> **Input data**
════════════════════
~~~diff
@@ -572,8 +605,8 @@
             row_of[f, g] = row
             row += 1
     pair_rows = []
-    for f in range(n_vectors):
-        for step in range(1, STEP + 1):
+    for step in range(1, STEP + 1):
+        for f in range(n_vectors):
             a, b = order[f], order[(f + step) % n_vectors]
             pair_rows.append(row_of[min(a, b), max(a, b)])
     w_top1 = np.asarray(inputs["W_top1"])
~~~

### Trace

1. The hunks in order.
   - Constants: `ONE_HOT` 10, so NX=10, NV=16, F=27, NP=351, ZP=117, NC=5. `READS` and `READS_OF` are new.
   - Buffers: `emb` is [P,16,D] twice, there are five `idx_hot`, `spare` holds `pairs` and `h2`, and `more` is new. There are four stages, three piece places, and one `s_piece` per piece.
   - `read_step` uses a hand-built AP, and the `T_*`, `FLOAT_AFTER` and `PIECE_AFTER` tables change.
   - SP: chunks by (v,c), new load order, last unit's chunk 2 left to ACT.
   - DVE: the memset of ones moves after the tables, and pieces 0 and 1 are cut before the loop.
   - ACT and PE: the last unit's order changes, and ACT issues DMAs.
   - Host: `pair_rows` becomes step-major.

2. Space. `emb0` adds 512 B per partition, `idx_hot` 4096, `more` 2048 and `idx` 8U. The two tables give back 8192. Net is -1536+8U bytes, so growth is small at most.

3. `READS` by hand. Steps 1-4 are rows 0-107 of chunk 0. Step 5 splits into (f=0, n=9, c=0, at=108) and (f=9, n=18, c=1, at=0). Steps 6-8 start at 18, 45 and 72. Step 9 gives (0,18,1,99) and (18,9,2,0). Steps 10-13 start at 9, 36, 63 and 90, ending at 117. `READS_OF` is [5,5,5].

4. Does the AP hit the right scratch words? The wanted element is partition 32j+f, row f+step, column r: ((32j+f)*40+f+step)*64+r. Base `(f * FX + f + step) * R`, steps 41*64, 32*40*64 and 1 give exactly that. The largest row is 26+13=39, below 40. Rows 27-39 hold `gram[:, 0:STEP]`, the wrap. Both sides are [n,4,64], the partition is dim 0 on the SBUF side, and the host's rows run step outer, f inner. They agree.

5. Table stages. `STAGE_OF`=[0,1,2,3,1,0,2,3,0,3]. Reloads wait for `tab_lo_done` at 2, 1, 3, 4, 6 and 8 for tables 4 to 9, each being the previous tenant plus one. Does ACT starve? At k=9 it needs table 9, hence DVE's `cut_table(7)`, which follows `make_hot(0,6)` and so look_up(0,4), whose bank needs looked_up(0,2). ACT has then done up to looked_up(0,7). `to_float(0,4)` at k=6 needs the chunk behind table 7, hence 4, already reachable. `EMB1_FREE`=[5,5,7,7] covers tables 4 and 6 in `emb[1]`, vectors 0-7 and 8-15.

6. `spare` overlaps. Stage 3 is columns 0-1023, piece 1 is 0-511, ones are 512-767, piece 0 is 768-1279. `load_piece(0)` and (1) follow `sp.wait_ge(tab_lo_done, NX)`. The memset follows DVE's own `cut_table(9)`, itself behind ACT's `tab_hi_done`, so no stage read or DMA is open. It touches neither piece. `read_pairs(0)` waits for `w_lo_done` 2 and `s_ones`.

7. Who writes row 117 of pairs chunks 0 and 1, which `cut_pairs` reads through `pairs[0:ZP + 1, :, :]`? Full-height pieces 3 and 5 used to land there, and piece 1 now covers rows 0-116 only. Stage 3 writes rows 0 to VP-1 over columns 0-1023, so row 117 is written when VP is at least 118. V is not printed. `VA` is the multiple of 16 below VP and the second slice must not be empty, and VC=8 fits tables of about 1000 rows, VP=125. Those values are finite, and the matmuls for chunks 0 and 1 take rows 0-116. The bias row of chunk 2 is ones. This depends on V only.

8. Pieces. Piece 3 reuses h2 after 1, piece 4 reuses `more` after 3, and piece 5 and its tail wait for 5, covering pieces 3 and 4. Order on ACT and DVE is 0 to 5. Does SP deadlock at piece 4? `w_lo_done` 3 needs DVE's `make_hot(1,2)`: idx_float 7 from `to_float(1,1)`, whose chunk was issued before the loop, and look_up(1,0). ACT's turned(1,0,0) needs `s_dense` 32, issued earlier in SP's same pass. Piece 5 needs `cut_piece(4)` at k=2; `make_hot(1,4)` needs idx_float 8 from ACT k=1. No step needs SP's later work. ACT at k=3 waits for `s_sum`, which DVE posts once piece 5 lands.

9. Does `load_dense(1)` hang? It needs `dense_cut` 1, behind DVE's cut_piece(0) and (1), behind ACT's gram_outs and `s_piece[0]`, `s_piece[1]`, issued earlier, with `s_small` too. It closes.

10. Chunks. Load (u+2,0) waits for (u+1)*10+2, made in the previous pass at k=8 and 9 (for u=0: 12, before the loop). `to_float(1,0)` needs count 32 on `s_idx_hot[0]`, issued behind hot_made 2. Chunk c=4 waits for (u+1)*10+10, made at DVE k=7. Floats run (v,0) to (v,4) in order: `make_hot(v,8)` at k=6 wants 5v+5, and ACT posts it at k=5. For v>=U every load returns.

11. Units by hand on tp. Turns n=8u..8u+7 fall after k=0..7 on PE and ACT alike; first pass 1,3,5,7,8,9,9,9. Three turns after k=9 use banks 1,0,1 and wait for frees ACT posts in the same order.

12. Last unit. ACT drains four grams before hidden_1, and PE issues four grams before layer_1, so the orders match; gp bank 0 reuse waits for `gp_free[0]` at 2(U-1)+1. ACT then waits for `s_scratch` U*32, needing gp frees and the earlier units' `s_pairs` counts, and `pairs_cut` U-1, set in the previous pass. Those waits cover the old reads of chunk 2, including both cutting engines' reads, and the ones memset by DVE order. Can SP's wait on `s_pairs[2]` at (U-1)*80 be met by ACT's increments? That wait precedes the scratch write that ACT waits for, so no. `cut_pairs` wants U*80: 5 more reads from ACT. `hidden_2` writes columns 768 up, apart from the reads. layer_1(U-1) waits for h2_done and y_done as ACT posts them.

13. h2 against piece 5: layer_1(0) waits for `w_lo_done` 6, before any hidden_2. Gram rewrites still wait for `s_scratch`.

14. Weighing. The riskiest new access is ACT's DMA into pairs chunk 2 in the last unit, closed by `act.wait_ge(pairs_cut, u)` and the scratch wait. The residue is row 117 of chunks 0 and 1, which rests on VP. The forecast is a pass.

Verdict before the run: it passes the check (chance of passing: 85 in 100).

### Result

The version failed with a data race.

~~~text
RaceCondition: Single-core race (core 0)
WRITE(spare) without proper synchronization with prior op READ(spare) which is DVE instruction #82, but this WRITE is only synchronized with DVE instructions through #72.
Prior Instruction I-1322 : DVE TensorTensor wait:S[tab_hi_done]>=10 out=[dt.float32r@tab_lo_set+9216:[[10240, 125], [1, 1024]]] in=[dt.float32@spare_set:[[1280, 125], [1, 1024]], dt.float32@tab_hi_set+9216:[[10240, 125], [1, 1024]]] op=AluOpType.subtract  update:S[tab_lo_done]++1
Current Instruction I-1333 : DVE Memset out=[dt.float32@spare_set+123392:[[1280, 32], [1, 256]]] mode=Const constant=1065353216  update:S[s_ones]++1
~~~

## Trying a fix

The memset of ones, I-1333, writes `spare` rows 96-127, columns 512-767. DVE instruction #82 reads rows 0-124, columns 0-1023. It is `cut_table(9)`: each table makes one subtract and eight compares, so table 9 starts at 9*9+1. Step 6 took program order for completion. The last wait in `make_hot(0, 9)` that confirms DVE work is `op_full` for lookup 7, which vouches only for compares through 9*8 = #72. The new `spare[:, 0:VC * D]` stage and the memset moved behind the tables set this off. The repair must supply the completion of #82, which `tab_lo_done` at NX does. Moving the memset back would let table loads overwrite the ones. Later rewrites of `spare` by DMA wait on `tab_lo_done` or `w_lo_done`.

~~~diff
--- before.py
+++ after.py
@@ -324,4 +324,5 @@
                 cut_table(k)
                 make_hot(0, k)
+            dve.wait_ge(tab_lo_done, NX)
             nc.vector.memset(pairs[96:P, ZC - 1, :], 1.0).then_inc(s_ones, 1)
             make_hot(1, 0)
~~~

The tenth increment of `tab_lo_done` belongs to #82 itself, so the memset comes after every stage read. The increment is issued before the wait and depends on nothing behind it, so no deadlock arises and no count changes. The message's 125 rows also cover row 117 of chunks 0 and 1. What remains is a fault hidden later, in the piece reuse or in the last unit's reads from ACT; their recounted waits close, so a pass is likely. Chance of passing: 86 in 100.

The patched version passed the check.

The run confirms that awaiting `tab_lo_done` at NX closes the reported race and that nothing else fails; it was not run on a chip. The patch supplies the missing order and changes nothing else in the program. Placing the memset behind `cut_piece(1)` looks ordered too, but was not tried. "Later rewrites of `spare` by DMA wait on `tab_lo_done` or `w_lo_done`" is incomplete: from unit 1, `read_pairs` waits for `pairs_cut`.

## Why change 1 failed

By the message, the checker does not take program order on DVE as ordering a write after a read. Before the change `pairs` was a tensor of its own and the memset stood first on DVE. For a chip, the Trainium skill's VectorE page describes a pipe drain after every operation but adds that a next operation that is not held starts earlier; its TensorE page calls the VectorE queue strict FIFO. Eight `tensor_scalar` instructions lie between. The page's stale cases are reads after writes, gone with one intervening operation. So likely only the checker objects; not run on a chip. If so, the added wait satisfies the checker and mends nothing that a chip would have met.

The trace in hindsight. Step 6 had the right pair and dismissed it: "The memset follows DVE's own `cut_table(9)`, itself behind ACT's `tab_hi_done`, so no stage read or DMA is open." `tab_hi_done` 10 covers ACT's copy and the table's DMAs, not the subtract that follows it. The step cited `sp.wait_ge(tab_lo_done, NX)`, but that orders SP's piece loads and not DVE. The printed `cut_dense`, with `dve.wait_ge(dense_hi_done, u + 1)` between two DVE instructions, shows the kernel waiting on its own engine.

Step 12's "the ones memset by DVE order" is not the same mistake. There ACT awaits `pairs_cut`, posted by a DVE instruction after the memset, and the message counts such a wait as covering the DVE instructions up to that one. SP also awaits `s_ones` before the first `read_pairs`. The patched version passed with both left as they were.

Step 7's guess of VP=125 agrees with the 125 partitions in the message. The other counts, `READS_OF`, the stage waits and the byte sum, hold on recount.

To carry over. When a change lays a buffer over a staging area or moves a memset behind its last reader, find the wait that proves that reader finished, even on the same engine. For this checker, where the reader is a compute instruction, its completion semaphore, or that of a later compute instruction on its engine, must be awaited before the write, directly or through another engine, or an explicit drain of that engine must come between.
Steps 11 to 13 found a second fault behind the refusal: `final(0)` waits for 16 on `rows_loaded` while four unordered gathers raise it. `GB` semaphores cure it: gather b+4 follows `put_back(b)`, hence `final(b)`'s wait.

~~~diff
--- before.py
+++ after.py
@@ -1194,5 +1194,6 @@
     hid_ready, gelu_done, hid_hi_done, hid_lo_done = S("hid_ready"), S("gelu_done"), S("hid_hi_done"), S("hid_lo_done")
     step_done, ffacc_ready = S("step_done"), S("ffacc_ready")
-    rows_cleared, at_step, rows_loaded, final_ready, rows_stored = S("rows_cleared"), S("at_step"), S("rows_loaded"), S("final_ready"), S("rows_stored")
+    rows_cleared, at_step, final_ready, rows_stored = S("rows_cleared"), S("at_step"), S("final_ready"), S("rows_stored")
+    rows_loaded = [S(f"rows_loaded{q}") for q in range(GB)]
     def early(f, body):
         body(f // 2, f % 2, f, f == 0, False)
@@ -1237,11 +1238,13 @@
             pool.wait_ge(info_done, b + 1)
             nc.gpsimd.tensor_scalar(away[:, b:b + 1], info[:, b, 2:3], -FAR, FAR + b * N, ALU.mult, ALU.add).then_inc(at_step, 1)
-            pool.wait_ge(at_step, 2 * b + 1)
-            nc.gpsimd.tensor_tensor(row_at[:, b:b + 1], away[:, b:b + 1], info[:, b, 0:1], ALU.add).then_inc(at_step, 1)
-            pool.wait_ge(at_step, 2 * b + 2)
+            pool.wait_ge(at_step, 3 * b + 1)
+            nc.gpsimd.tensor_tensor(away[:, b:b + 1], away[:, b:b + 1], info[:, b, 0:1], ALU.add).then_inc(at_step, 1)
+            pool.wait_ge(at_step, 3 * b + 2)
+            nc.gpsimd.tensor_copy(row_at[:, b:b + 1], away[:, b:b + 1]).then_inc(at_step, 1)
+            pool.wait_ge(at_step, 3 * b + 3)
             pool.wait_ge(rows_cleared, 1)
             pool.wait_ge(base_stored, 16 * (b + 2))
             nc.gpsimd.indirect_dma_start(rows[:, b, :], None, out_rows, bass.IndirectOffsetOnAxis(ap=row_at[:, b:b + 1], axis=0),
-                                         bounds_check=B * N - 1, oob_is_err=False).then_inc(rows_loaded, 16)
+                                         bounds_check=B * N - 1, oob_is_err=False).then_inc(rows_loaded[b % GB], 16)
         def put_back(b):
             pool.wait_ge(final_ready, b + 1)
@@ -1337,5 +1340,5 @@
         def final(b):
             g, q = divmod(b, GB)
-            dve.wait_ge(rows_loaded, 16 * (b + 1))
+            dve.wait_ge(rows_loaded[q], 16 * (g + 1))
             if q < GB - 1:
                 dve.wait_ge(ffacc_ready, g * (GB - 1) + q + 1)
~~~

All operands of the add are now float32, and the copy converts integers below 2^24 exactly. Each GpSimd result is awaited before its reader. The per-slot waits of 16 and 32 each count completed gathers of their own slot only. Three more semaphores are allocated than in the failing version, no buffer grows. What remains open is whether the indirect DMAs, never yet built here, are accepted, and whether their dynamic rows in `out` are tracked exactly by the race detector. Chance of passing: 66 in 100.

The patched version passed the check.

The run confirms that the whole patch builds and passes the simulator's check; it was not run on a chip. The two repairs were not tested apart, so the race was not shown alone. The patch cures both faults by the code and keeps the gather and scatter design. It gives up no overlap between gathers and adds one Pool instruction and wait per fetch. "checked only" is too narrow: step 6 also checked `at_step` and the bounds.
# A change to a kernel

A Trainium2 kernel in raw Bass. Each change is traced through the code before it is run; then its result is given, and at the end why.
════════════════════
> **Task instructions**
The range runs from the line above containing "Prior Instruction I-1322" to the line containing "Current Instruction I-1333", inclusive. Restate those lines word for word and no others.

> **Exercise response**
Prior Instruction I-1322 : DVE TensorTensor wait:S[tab_hi_done]>=10 out=[dt.float32r@tab_lo_set+9216:[[10240, 125], [1, 1024]]] in=[dt.float32@spare_set:[[1280, 125], [1, 1024]], dt.float32@tab_hi_set+9216:[[10240, 125], [1, 1024]]] op=AluOpType.subtract  update:S[tab_lo_done]++1
Current Instruction I-1333 : DVE Memset out=[dt.float32@spare_set+123392:[[1280, 32], [1, 256]]] mode=Const constant=1065353216  update:S[s_ones]++1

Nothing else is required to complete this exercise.